Вставные зубы на стенде тоже улыбались, словно упрекая своим блеском.

Когда они вернулись в кабинет, Айгенвэлью, пытаясь хоть что-то понять, поинтересовался:

— Кто же такая В.?

Но его спокойный разговорный тон не застал Стенсила врасплох, и он не выказал ни малейшего удивления по поводу осведомленности дантиста.

— У психодонтии свои секреты, а у Стенсила — свои, — ответил Стенсил. И что самое важное, у В. они тоже есть. Она оставила ему лишь жалкие останки досье. И большая часть из того, что у него есть — это предположения. Он не знает ни кто она, ни что она. Он пытается выяснить. Она — вроде отцовского наследства.

За окном клубился полдень, колеблемый лишь слабым ветерком. Казалось, слова Стенсила бестелесной оболочкой падали в полый куб размером со стол Айгенвэлью. Не перебивая, дантист слушал рассказ Стенсила о том, как отцу случилось столкнуться с девушкой по имени В. Когда он закончил, Айгенвэлью произнес:

— И вы, конечно, взялись за дело. По горячим следам.

— Да. Но нашел немногим больше того, о чем Стенсил только что рассказал. — В этом-то все и дело. Казалось бы, несколько лет назад Флоренцию наводняли собой те же туристы, что и в начале века. Но кем бы В. ни была, ее, наверное, поглотили воздушные ренессансные пространства этого города, или приняли в себя тысячи Великих Полотен, — вот и все, что удалось определить Стенсилу. Однако он обнаружил один относящийся к делу факт: она была связана — хотя, возможно, лишь косвенно — с одним из тех великих заговоров, предвосхищений Армагеддона, что охватили всех здравомыслящих дипломатов накануне Первой мировой. В. и заговор. Конкретная форма последнего зависела лишь от случайных инцидентов в истории того времени.
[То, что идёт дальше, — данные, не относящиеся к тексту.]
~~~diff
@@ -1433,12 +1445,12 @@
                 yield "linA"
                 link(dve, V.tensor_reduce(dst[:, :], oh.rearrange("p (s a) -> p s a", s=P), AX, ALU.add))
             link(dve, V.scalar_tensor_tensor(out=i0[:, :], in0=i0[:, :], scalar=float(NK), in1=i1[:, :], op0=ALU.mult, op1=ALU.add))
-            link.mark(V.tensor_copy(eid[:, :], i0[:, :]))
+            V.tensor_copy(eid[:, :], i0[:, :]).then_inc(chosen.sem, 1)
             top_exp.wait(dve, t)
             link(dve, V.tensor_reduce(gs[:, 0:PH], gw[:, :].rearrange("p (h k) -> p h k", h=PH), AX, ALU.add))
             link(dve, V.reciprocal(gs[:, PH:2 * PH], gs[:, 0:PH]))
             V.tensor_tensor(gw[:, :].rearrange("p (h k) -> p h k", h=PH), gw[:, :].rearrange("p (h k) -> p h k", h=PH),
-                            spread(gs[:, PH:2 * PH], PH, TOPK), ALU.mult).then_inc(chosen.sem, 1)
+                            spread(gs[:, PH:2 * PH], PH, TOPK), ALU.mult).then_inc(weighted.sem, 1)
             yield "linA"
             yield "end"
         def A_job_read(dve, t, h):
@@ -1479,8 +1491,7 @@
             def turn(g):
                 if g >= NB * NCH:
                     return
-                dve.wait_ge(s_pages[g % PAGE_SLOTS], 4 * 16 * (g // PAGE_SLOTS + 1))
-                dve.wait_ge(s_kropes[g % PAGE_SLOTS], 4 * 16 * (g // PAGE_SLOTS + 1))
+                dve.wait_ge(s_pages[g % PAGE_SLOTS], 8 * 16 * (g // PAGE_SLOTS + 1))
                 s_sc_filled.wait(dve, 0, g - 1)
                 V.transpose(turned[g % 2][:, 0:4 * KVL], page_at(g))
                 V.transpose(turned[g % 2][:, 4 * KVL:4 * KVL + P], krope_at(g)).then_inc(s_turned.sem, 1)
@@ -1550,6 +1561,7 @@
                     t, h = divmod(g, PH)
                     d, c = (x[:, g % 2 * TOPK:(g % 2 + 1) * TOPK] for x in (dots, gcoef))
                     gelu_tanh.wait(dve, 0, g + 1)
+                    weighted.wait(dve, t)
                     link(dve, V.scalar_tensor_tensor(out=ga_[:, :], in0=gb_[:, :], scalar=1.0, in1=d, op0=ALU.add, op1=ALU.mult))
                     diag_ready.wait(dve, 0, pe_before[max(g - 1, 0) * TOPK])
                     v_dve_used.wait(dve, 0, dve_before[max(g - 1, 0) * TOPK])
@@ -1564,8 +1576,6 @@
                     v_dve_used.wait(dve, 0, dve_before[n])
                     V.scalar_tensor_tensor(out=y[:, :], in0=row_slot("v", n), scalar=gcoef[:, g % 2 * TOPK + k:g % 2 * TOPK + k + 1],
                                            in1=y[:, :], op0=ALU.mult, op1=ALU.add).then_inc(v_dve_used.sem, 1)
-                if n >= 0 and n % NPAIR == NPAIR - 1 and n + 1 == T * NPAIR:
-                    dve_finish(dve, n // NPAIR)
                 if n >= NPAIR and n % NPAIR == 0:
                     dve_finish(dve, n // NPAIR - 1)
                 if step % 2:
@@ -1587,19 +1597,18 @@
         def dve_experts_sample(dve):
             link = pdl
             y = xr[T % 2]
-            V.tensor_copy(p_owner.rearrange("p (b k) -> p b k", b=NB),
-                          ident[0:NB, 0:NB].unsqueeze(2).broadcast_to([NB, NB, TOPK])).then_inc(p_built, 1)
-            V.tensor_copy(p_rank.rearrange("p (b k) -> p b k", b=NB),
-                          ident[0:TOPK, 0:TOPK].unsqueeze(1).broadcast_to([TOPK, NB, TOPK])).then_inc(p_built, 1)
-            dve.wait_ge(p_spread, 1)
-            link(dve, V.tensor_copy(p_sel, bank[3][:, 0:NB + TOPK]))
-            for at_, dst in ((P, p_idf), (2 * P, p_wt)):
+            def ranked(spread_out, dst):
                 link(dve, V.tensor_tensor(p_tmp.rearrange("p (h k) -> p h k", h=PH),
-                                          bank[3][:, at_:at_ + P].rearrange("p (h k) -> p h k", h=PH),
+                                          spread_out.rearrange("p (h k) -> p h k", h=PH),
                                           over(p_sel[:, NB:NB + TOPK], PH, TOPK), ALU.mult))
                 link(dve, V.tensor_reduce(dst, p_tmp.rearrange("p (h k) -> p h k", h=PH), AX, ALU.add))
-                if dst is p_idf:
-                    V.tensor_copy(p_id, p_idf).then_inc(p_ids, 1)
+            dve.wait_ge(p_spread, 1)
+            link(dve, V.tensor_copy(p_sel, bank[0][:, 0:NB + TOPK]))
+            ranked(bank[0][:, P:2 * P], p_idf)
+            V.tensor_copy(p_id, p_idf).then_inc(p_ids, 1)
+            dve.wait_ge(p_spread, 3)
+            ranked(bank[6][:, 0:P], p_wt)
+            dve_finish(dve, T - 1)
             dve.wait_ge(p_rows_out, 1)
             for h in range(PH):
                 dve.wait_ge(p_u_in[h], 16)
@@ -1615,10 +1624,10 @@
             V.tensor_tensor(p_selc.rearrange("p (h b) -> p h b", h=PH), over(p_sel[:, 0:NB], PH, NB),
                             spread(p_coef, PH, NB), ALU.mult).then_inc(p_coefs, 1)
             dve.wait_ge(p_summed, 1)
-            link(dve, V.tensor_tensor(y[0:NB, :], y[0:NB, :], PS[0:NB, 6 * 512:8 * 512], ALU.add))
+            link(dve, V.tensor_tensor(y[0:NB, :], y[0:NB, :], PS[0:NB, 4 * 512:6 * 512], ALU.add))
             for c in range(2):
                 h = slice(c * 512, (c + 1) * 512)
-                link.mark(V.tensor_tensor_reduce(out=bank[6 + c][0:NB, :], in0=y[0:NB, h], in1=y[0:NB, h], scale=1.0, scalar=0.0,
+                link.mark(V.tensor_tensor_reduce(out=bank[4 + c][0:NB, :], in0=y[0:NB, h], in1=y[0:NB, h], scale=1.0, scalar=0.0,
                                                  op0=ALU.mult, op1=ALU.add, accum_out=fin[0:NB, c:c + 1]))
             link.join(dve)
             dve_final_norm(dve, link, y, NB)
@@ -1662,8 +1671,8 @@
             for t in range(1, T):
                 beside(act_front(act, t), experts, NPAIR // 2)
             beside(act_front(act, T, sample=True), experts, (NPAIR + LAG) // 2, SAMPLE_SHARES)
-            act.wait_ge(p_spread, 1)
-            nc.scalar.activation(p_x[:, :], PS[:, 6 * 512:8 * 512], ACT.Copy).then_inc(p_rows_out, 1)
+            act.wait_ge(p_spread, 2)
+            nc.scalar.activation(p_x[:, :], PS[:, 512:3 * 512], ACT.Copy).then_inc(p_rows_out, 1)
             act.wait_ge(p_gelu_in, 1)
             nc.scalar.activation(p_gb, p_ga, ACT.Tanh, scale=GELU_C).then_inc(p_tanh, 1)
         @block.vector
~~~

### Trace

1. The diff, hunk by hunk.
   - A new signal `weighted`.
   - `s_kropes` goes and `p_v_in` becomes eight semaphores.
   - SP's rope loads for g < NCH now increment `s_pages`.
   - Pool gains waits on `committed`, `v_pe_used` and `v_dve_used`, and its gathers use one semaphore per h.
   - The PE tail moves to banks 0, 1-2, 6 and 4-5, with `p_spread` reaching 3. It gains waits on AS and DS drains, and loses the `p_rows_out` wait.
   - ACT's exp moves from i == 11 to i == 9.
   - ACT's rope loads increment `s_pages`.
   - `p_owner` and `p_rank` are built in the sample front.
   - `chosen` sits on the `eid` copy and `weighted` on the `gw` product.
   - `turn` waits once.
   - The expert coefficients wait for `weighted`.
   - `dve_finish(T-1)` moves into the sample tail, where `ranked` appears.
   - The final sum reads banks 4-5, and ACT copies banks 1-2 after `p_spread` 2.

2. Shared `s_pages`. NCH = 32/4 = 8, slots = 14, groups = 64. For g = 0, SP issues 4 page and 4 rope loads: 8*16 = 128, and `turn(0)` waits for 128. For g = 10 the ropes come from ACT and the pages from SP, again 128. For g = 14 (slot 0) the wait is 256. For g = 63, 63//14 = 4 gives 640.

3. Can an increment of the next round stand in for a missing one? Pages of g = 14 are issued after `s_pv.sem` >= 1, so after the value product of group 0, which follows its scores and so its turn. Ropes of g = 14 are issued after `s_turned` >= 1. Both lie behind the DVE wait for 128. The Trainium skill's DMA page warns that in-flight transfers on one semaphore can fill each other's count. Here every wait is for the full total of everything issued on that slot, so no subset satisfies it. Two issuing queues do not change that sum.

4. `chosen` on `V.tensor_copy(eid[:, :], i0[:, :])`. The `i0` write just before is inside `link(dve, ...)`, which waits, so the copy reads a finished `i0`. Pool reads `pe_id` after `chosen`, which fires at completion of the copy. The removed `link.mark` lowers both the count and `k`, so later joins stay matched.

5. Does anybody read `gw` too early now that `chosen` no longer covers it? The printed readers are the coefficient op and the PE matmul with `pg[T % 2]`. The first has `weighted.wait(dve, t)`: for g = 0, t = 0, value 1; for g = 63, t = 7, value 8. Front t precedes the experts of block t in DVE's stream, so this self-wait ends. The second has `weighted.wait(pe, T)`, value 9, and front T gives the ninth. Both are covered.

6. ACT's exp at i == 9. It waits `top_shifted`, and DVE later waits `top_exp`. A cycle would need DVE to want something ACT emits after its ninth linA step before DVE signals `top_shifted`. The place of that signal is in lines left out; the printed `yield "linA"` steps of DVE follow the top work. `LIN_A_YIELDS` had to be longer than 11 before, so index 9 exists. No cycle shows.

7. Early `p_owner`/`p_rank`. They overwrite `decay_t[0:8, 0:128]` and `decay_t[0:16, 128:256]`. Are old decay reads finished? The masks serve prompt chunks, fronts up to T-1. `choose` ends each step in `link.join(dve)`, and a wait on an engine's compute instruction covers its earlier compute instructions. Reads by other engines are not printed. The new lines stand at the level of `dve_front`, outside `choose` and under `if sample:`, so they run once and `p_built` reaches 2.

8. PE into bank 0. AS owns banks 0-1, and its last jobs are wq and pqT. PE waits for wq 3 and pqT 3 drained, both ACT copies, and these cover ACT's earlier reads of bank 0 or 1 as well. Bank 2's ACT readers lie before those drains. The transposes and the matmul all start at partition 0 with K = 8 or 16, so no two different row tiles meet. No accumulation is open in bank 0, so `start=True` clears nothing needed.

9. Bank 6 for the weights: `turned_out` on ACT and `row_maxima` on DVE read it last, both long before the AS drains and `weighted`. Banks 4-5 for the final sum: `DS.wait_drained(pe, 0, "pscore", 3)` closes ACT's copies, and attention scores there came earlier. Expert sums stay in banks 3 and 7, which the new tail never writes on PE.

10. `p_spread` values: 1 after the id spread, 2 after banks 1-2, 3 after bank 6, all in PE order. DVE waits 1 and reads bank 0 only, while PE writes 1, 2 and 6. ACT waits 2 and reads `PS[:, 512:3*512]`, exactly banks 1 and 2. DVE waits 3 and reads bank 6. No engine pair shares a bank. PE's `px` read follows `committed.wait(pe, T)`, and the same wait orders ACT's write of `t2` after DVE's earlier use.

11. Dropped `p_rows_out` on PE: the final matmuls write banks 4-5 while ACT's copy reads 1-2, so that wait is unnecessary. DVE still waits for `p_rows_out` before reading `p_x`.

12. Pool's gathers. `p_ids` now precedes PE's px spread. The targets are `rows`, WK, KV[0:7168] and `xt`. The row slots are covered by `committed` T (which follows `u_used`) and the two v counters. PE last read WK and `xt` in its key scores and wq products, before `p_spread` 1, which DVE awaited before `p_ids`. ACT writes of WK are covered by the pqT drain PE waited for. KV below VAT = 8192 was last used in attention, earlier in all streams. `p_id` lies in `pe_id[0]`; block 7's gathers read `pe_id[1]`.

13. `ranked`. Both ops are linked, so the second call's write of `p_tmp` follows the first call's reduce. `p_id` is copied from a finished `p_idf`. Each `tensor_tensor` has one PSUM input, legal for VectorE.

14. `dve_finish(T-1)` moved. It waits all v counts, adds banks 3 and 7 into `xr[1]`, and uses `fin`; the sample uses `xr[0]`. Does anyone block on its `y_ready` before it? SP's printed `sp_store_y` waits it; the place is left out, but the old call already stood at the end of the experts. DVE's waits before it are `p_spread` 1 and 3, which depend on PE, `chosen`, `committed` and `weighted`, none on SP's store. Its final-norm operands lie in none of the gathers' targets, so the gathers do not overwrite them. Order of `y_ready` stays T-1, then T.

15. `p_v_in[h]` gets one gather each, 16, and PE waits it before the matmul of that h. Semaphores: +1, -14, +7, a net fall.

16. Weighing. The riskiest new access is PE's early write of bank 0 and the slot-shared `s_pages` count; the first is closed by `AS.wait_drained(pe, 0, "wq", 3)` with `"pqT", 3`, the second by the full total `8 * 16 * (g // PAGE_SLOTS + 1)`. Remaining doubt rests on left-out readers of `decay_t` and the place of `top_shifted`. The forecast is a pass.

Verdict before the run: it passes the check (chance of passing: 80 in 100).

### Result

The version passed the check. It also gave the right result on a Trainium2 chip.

Быть может, ткань истории нашего века, — думал Айгенвэлью, — испещрена складками, причем если мы находимся — как, например, Стенсил — на дне одной из них, то невозможно определить основу, уток или узор в другом месте той же ткани. При этом в силу существования одной складки предполагается наличие других, разделенных и сгрупированных в сложные циклы, которые, в свою очередь, приобретают еще большее значение, чем даже структура ткани и разрушают какую бы то ни было целостность. Поэтому мы так очарованно смотрим на смешные автомобили тридцатых, любопытную моду двадцатых и на своеобразные моральные устои наших прародителей. Мы создаем и посещаем мюзиклы о них и вводим в самих себя фальшивые воспоминания, поддельную ностальгию, о том, какими они были. Соответственно, мы потеряли всякое понятие о традициях. Возможно, живи мы на вершине складки, все складывалось бы по-другому. Тогда мы, по крайней мере, могли бы оглядеться.